Monmouthshire and South Wales Miners' Association
- Merged into: South Wales Miners' Federation
- Founded: January 1888
- Dissolved: 24 October 1898
- Location: Wales;
- Members: 6,059 (1892)
- Key people: William Brace (agent)
- Affiliations: MNU, MFGB

= Monmouthshire and South Wales Miners' Association =

Trade union in south-east Wales

The Monmouthshire and South Wales Miners' Association was a trade union representing coal miners in south eastern Wales.

Miners in Monmouthshire were organised in the 1870s in various small unions affiliated to the Amalgamated Association of Miners. This collapsed in 1875, and there was little trade union activity until 1886, when A. Stanley represented Monmouthshire miners at a conference of the Miners' National Union (MNU). This provided the spur for the formation of the Monmouthshire Miners' Association, in January 1888, which affiliated to the MNU.

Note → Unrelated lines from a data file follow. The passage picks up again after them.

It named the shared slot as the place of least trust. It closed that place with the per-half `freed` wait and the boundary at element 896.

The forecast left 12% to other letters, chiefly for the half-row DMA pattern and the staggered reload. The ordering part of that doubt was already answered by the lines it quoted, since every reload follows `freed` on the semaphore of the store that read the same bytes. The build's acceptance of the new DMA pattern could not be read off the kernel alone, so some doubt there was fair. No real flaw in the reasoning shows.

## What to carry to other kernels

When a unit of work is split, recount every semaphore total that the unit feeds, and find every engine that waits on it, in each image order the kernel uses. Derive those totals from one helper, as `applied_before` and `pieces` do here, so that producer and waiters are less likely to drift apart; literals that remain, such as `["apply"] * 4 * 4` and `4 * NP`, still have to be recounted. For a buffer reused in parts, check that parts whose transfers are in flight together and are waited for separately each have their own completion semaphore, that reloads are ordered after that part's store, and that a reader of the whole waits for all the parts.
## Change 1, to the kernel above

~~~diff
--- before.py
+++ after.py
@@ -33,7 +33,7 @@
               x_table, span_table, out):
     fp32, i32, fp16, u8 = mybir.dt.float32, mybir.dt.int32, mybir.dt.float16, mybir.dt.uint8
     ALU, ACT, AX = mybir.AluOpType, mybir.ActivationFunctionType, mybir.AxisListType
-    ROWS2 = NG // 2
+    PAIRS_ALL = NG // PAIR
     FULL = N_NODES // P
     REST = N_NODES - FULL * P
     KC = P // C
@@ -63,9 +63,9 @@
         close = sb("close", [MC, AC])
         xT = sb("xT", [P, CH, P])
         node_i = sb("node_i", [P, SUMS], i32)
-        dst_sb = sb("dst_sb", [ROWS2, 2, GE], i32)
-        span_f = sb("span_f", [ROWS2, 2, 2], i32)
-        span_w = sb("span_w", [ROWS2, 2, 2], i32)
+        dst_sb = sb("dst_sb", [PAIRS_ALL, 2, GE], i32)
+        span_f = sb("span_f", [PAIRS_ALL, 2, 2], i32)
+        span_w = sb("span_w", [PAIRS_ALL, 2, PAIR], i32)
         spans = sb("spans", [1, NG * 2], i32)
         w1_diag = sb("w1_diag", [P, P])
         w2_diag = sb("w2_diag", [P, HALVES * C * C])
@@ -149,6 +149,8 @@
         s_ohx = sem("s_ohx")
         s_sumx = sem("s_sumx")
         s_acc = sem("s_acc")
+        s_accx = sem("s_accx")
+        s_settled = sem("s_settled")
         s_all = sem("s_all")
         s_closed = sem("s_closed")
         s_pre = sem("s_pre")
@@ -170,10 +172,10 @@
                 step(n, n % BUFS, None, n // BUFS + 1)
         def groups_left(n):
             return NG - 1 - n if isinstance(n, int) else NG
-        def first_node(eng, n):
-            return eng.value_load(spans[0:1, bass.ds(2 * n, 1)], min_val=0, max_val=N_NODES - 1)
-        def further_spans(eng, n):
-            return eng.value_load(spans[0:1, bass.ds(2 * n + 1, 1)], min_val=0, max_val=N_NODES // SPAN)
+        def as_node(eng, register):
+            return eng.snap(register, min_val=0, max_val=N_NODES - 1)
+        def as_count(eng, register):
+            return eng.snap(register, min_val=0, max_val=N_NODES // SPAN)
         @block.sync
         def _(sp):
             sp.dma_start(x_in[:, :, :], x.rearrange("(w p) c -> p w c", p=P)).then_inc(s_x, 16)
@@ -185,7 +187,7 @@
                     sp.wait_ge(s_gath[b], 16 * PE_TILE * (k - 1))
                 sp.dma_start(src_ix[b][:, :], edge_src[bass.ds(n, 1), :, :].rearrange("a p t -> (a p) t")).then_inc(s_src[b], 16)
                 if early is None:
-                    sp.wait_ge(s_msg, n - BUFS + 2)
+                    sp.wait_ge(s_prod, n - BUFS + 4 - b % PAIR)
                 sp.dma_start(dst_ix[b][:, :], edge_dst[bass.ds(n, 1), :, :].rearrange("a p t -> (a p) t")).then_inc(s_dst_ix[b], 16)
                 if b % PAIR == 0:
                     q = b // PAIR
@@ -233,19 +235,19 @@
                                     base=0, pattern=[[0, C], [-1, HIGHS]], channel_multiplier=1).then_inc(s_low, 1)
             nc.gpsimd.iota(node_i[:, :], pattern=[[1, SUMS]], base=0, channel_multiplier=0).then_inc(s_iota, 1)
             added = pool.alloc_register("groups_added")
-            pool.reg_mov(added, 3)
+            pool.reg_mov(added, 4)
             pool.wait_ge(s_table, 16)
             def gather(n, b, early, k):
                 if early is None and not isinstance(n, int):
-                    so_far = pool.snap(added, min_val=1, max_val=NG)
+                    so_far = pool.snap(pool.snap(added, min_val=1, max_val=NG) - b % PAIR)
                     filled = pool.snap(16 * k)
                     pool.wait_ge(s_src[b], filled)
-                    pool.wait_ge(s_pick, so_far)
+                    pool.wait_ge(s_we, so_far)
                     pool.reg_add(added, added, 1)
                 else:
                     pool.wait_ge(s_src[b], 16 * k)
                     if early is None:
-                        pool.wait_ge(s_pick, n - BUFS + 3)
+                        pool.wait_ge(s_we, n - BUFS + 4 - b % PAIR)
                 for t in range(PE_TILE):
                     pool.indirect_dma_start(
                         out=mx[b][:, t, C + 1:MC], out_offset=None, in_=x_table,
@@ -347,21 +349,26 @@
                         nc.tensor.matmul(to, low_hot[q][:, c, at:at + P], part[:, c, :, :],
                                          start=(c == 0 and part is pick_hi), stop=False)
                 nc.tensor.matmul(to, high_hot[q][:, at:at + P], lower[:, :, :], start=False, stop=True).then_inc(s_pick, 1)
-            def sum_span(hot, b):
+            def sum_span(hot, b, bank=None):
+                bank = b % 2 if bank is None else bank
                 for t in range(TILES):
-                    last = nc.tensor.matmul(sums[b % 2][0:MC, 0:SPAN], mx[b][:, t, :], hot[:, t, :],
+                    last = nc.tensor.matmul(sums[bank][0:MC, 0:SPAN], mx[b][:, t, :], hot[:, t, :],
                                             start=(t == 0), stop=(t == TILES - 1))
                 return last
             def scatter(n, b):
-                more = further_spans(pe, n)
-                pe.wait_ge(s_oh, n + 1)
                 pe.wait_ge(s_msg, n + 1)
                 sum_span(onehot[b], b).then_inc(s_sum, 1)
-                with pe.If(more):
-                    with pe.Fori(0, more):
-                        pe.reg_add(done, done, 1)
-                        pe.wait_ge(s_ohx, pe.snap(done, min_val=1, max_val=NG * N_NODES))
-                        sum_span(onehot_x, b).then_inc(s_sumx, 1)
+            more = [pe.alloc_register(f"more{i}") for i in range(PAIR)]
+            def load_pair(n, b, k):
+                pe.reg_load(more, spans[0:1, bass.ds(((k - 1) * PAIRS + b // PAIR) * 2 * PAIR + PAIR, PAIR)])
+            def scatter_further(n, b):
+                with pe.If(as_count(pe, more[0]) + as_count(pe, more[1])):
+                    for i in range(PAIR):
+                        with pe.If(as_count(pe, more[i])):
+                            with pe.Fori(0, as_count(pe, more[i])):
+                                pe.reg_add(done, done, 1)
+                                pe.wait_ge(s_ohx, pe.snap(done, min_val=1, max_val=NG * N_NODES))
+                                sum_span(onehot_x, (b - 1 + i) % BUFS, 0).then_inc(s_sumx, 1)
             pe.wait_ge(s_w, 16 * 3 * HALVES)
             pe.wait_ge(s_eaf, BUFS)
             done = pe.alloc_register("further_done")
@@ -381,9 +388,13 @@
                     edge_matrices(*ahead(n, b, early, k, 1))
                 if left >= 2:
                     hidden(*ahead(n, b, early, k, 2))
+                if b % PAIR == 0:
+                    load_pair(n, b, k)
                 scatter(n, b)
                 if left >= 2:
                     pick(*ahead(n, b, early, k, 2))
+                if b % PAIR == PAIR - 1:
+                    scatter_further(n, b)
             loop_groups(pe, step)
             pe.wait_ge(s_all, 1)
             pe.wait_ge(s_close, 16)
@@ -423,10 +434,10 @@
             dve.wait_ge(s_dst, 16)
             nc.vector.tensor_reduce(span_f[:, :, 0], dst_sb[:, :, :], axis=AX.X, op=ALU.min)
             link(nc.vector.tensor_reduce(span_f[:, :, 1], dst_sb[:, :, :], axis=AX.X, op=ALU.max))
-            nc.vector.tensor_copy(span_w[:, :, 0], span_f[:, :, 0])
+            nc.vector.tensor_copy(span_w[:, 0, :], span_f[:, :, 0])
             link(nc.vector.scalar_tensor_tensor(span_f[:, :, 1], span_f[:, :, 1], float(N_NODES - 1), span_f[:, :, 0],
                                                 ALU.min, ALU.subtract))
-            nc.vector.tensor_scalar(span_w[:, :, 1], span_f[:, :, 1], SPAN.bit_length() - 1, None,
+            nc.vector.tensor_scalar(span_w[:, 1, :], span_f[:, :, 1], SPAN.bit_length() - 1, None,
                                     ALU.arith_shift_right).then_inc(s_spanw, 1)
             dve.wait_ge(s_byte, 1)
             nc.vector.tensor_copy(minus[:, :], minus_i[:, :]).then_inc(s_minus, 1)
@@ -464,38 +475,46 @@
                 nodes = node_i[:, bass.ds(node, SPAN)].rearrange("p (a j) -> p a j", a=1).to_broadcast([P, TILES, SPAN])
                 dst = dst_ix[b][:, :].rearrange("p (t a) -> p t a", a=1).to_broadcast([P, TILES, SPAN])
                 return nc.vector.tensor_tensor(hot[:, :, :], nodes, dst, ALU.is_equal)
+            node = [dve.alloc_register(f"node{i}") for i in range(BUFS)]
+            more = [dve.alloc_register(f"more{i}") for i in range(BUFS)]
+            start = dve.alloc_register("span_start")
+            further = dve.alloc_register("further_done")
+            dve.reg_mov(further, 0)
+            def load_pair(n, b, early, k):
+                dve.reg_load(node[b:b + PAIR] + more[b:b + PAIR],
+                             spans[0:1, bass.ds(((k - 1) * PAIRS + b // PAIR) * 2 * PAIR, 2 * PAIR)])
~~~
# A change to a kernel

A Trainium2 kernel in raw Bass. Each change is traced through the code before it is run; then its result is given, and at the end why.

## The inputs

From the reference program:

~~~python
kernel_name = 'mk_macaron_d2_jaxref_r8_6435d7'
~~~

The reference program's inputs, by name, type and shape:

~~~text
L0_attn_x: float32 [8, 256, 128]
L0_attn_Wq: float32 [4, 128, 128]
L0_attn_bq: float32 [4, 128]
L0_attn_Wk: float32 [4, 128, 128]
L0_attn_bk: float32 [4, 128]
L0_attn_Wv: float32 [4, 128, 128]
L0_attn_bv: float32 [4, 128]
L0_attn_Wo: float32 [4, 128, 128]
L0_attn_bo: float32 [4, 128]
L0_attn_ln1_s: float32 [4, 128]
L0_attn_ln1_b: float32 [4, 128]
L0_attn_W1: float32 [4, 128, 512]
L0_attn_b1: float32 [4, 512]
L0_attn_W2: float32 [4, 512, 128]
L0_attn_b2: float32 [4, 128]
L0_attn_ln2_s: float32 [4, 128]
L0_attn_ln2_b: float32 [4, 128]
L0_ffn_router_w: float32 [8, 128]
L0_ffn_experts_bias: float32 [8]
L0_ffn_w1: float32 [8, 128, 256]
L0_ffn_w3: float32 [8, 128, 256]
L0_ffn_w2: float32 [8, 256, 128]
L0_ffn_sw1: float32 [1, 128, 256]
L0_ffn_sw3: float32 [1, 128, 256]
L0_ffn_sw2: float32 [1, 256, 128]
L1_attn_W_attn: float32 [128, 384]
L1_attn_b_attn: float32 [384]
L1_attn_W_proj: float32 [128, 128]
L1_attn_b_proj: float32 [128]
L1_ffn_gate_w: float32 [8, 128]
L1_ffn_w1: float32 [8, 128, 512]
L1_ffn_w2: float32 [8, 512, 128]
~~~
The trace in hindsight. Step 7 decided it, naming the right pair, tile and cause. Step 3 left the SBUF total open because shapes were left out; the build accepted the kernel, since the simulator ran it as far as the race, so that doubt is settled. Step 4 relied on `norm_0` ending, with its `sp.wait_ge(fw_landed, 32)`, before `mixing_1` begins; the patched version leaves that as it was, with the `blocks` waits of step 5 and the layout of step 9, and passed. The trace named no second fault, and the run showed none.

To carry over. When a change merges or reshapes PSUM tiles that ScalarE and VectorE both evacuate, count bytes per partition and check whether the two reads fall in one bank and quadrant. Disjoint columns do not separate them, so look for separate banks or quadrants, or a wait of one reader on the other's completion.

Unlike the Cambrian Miners' Association, the Monmouthshire Miners opposed the sliding scale of wages, whereby payments varied in accordance with the export price of coal. In 1889, the Miners' Federation of Great Britain (MFGB) was established at a conference in Newport. The Monmouthshire Miners was a founding member, and the MFGB shared its position on the sliding scale. In the hope of recruiting more widely, the union changed its name to the Monmouthshire and South Wales Miners' Association.

In 1892, the union joined a committee, which for the first time brought together those Welsh coal-mining unions which supported the sliding scale, and those which did not. Subsequently, the employers ended the sliding scale in response to the Welsh coal strike of 1898. This led the Monmouthshire Miners to merge with the other local unions, forming the South Wales Miners' Federation.

The union was led by Samuel Mills, its general secretary, and its agents, William Brace and Ben Davies.